Not because I do not appreciate all that I have been given, in flesh and in vital force.
No, it is not because I am NOT open.
It is becuase, through experience I have come to find a place.
A place in which I've found self-worth.
Fine line between self-worth and ego. Careful now.
Bigger difference between self-worth and arrogance. Ugh, none of want to think we are arrogant?
Huge difference between self-worth and becoming condescending of others in that conciousness.
I pray the Universe gently whispers to me should I cross the line.
So easy to fall victim, to ourselves and society.
To succomb to guilt and inadequacies.
You should be more to me and I more to you.
And if you are not, I will guilt you into submission.
And if I am not enough for me, I will analyze until I am more.
More. More pain. Less forgiveness. More torture.
I'm not sure I even know why.
It is that I've found this blessed place.
Where, in spite of my human fault, I am perfect.
Perfect in every way, in where I should be.
Just as you are. Just as we all are.
At this very moment. In simplicity. In infinity.
Within omnipresence and magnanimous design.
Designed by a bigger "big" than us, you OR me.
And I know that we will love and be loved.
Why is this so hard to see?
Monday, December 27, 2004
Dire Reflections
Broken down as he deflects our frown
Hard miles under his feet
Ever the jester of this no name town
Hollowed darkness in his eyes
Wild and untamed
Glossed over with tears and lies
Benumbed and unclaimed
Casually glancing in his direction
An uncomfortable moment
Breeding forever the misconception
Our rejection so fluent
A small part of us hopes he will just go away
Our ignorance of this is pursuant
Casting off yet another unwanted stray
As we ignore him the filthy truant
Hardships of a stomachs growling
Remember the pain of too much hunger
Attacking winds harsh and howling
Mental state broken asunder
Memories of wounds that would not heal
Justify the need to plunder
Shame in forced hands that will surely steal
To stay sheltered and fed in the gutter down under
We ignore the disgrace he must suffer
As we harden our hearts to reality
Relieved for once a sociological buffer
As we perpetuate the unfeeling brutality
Not even a thought for the worry of his mother
Who was absent of her inherited morality
Or ever the ache within the heart of his brother
Ever revealing the sacred finality
Surely, he must hold some accountability
Recognizing his faults and past deviant dealings
Identifying the need for the illusion of stability
But it matters not when it comes to his feelings
To never know the comfort of love unconditional
And to pay too much a night for a room with a ceiling
For a solution we consider traditional
And some how still with the dollars upon dollars
That we pour unto the wars
Of egotistical martyrs
We find no solution to our uncaring plan
There are no obvious answers
For the quandaries of this man
That he may starve and die
In this system we apply
In the excessively diseased wealth of his very own land
None of us truly know how to respond
Some realize his existence and are compelled into action
But others just laugh and move right along
Some find comfort in complacency and give but a fraction
They blame his appearance and the broken down box near the wall
Where he suffers at night from apathetic inaction
Never thinking for once that he could very well be
In places too dark where frightened he crawls
With his unshaven face and his earned felony...

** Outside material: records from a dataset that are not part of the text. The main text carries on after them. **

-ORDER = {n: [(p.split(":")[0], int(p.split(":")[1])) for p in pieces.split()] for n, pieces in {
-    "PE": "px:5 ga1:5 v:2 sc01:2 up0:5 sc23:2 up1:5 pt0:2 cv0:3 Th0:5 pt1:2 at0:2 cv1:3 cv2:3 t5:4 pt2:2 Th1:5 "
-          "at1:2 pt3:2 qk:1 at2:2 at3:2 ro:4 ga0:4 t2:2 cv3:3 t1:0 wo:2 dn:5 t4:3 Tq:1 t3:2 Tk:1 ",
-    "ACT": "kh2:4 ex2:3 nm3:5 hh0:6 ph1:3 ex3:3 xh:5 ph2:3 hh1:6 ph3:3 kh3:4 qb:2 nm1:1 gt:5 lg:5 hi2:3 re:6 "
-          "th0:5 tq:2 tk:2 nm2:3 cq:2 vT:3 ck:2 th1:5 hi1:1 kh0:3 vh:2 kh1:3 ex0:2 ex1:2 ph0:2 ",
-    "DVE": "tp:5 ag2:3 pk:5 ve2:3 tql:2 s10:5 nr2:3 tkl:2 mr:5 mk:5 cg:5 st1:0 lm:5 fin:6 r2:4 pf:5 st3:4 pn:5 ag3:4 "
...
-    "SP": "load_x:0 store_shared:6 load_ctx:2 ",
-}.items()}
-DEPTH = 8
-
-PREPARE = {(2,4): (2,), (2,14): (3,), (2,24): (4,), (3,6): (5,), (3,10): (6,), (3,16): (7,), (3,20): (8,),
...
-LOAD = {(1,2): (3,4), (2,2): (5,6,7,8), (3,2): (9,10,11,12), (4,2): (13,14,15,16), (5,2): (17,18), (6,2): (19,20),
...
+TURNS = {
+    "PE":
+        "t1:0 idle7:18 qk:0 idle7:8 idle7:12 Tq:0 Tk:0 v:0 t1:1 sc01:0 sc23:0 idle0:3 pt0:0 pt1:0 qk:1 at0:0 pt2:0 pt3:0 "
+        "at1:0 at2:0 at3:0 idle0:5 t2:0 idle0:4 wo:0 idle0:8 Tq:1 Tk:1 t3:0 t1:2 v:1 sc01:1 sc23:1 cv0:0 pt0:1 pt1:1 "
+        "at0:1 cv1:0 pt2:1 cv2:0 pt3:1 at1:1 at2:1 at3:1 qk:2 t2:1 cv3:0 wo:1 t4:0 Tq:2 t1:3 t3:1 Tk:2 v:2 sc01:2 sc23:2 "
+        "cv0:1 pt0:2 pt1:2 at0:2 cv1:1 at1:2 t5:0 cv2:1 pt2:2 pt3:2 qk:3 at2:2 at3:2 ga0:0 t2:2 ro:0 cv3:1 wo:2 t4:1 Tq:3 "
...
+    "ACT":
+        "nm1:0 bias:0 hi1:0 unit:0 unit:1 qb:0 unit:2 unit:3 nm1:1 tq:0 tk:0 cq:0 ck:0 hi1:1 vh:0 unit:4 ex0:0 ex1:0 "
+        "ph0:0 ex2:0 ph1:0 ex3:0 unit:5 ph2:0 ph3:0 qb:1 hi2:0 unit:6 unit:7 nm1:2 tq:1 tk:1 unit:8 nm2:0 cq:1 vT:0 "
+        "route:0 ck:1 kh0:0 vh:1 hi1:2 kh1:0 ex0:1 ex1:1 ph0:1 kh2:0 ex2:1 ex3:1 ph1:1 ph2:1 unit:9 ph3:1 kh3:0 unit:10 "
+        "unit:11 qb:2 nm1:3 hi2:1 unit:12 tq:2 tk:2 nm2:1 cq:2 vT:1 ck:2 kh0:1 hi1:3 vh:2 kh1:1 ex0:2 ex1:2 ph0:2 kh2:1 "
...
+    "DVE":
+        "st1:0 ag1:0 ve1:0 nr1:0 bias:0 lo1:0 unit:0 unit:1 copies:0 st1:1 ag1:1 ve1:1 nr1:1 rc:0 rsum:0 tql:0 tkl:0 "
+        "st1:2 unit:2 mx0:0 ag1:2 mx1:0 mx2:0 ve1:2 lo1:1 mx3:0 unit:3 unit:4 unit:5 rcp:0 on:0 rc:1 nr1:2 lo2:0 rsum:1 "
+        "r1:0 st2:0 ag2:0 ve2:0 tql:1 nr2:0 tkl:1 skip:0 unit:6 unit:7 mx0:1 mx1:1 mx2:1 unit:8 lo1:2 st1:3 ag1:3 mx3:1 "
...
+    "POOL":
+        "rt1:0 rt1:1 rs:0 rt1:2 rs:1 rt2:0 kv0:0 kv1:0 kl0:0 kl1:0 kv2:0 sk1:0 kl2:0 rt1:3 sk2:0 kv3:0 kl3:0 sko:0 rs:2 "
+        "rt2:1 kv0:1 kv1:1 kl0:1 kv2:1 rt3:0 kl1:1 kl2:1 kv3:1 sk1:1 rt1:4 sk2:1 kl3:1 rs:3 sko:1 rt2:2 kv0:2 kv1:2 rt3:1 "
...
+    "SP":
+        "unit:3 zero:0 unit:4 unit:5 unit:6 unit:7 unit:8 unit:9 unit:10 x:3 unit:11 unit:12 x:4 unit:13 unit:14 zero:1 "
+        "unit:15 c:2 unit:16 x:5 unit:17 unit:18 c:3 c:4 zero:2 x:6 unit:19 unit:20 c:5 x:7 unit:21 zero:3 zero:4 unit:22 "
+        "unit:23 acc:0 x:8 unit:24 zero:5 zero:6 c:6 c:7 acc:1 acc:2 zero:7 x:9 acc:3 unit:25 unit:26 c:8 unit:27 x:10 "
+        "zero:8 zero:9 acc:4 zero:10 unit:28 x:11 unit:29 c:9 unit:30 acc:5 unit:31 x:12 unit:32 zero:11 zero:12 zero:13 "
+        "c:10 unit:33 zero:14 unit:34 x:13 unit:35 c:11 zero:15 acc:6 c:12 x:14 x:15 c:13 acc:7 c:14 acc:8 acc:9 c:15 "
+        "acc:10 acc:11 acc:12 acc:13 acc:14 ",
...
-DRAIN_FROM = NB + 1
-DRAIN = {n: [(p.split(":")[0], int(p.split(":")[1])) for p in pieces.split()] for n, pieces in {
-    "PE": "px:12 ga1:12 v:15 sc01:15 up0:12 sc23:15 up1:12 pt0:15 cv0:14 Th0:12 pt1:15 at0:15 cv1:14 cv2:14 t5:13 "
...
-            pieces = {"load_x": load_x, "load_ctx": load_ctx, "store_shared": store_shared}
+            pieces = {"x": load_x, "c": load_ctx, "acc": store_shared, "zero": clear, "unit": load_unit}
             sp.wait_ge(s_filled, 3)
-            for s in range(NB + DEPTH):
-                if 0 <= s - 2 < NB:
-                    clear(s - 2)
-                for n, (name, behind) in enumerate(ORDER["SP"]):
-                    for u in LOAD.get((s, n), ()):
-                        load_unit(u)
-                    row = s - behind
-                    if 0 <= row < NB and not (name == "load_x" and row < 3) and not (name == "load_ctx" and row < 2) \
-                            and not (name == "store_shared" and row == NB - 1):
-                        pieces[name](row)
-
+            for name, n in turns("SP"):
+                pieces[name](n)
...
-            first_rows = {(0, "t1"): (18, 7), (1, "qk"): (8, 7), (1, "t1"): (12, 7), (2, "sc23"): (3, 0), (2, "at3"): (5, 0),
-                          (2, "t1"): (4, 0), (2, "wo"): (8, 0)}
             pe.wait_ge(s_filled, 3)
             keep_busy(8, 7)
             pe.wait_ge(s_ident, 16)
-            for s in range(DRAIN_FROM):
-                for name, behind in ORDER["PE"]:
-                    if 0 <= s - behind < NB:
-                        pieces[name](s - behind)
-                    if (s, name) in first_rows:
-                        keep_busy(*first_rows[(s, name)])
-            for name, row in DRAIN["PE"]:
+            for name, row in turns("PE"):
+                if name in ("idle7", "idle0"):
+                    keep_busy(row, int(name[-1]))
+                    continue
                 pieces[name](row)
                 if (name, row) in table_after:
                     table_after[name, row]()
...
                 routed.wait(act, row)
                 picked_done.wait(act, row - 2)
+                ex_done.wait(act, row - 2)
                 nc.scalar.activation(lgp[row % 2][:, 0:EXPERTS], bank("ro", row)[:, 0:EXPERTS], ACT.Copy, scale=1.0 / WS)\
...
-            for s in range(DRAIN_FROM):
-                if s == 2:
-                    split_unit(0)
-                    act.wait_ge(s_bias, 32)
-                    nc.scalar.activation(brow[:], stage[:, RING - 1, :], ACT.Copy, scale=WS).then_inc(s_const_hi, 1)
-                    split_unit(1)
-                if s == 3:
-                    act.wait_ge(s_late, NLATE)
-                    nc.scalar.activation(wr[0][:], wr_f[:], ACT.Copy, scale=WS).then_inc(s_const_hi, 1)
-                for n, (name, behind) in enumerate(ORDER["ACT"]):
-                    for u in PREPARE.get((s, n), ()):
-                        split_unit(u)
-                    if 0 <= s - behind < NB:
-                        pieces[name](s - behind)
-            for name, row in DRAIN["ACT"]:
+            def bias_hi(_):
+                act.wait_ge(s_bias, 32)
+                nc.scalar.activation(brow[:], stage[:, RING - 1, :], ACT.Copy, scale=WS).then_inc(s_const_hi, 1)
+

...The simple yet harsh reflection of us all
Thursday, December 16, 2004
Going At It Again...
I wrote this during a time of great suffering and equally great healing. I realize it is a bit harsh and probably doesn't make a whole lot of sense. I actually have a rought draft of it recorded somewhere, I worked on this song with a friend of mine for over a year, but it never quite got "there." Maybe it wasn't supposed to?

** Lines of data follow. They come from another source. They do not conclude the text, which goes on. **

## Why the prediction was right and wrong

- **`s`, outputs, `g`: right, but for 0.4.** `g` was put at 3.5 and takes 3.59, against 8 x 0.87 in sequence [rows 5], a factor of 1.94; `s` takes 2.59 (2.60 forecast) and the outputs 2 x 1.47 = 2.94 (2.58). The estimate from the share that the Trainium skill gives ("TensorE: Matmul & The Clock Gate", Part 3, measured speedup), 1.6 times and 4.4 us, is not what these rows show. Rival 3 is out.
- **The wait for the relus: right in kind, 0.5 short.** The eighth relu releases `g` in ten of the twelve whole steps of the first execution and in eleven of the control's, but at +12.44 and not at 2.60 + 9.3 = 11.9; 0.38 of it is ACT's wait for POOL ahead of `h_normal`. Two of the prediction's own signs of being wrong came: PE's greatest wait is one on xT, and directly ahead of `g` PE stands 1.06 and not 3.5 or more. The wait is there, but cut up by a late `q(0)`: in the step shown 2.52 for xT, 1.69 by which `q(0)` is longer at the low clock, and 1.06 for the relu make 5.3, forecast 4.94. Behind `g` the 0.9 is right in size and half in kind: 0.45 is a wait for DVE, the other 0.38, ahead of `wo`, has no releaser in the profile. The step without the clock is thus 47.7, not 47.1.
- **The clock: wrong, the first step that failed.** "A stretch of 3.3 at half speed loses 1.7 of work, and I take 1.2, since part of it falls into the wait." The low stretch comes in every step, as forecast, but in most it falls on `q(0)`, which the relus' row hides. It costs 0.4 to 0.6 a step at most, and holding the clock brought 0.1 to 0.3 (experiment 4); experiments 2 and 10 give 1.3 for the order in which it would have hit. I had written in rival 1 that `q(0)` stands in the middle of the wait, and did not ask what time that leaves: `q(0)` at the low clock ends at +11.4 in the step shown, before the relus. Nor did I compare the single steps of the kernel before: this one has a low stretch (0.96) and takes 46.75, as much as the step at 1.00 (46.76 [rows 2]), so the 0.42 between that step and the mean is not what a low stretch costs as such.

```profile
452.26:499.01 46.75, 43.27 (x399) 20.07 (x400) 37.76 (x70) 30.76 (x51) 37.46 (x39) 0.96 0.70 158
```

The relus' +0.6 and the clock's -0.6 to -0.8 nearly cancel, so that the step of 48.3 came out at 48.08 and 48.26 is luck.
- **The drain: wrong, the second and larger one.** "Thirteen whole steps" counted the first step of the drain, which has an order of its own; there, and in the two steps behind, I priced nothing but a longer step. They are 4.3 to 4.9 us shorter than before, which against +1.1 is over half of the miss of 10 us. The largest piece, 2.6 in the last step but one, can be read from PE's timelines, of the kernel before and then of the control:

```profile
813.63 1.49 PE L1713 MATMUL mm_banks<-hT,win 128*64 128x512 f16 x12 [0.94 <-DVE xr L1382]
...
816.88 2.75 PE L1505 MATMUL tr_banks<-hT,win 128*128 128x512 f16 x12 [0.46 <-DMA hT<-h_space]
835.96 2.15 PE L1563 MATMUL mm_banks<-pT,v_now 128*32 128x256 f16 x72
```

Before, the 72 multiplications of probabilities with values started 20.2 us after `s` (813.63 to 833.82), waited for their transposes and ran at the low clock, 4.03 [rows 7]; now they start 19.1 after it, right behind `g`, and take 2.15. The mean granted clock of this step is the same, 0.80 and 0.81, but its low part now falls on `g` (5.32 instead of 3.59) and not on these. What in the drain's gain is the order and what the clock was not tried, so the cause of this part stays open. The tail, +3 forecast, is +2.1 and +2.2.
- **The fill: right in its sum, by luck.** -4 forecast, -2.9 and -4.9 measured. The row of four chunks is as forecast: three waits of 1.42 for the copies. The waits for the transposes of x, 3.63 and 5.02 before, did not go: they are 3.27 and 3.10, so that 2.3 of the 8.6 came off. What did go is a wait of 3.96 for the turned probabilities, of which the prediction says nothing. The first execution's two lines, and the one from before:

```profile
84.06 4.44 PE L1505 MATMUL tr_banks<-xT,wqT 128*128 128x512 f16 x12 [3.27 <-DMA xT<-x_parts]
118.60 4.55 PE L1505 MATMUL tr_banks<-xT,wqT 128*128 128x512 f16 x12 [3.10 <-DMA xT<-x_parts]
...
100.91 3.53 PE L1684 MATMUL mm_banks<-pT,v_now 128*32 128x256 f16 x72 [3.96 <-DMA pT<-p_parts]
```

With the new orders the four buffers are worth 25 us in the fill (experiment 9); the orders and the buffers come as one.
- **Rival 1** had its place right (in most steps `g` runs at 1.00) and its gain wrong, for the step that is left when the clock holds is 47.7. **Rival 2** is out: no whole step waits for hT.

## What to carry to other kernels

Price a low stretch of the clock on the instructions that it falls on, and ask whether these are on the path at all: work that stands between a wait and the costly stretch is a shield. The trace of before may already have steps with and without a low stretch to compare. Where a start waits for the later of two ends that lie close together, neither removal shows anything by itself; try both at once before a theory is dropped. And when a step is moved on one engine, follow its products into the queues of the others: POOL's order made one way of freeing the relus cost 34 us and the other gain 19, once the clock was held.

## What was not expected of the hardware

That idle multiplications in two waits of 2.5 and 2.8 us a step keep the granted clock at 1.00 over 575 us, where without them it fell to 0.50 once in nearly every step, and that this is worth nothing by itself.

I lost my father when I was very young, he died 2 days after my 8th birthday and my mother told me about it the day after my birthday party. My step-mother (ugh) blamed my mother and me for his death, there was huge drama in the family over this as you can imagine. I was not allowed to attend his funeral. His passing was not spoken of often in my family, it is an element I feel overshadowed much of my young life. I felt guilted into silence and introversion regarding this topic.
I do not blame my mother, she had way too much to deal with as it was in regards to her relationship with him, not to mention trying to raise a pretty mixed up little girl on her own. Though I will not lie, I went through a period of enormous anger with her becuz of this very issue. But with time and a lot of painful discussion, I have learned more about the situation and hold nothing but respect for her, even on the days when I am still angry. I thank her for her honesty and attribute much of who I am today to her refusal to be unconventional in raising me.

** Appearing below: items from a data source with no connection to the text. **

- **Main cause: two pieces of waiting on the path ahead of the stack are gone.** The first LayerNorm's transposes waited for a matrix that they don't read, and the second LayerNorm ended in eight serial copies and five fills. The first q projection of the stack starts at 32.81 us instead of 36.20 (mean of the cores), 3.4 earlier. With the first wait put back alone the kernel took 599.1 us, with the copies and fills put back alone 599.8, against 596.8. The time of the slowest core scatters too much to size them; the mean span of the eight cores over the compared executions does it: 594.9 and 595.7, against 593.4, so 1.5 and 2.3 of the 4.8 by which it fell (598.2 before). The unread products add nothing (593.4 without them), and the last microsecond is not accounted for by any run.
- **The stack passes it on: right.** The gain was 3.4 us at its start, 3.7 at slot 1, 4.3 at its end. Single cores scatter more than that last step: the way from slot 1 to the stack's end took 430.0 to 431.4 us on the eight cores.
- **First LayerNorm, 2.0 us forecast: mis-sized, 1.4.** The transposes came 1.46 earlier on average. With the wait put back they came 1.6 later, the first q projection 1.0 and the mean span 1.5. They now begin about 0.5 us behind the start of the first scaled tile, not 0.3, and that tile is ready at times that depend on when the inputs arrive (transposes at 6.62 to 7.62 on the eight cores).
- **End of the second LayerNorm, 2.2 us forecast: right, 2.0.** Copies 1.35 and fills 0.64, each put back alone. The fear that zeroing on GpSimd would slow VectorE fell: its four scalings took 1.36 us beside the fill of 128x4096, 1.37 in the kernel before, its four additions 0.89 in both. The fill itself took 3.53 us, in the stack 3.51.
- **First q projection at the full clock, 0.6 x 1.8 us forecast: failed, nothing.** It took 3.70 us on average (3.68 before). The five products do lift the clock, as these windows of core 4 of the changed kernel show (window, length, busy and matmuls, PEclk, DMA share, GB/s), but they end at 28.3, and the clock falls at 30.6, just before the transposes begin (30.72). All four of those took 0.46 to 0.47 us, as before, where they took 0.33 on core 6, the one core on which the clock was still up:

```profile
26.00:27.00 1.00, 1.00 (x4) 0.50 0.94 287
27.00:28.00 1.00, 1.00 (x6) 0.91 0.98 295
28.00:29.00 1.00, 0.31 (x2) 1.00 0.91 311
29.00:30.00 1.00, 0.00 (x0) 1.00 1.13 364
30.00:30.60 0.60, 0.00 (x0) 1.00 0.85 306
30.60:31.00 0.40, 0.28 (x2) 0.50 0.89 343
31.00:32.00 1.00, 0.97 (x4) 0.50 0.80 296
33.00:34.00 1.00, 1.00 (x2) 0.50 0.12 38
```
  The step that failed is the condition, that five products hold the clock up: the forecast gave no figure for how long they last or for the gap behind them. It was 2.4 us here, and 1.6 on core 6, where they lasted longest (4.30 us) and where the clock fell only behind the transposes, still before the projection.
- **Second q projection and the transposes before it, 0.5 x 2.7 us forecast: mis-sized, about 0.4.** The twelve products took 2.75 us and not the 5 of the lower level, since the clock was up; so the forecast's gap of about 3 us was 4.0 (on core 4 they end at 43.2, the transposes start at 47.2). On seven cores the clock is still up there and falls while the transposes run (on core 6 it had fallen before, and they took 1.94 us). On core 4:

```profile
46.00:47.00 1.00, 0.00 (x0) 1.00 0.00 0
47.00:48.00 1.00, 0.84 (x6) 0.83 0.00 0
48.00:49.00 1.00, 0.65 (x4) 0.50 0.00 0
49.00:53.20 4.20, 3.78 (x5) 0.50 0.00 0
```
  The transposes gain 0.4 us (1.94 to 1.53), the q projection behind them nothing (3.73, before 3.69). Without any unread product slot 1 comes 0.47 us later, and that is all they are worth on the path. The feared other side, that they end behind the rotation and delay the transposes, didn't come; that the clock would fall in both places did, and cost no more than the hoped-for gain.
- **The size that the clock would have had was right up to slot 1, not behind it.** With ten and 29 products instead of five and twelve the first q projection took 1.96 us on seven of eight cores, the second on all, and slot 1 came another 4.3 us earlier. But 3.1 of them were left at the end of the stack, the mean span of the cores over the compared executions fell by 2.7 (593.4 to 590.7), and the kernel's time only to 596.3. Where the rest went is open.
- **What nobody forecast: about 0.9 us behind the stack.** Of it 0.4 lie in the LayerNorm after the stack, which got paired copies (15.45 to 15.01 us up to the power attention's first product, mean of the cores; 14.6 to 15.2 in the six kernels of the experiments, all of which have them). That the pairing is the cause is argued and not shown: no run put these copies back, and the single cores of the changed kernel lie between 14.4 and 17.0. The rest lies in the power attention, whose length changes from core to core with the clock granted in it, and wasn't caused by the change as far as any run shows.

At the point when I wrote this, I was mourning. Not only becuase I felt the loss of not having a father in my life growing up, but the memories I have of my biological father are exceptionally painful and life altering. His impact on me is forever a part of me, but I choose not to allow it to be a negative. Though it took me some time to work all of that out. Unfortunately, he was an abusive and dark individual, he was sick and very willingly inflicted his sickness unto others. I am still mourning in some ways, when I see my girlfriends with their fathers - to be loved by someone THAT unconditionally! When I think of my sons relationship with his father, when I witness so much in our culture around parenthood I do not understand, when I worry about our children. The cycle IS still being propegated and it saddens me tremendously. But, in spite of all of this...I have love and forgiveness for the man that is my father and truly hope that he has found peace wherever his soul has landed. I worry about it, wondering if his karma from this life may have caught up with him in some other life. I truly hope not. I hope that it is understood that he is not tied to us in a negative way, the our hearts hold love for him. I pray the Universe is forgiving and nurturing him through his own period of healing.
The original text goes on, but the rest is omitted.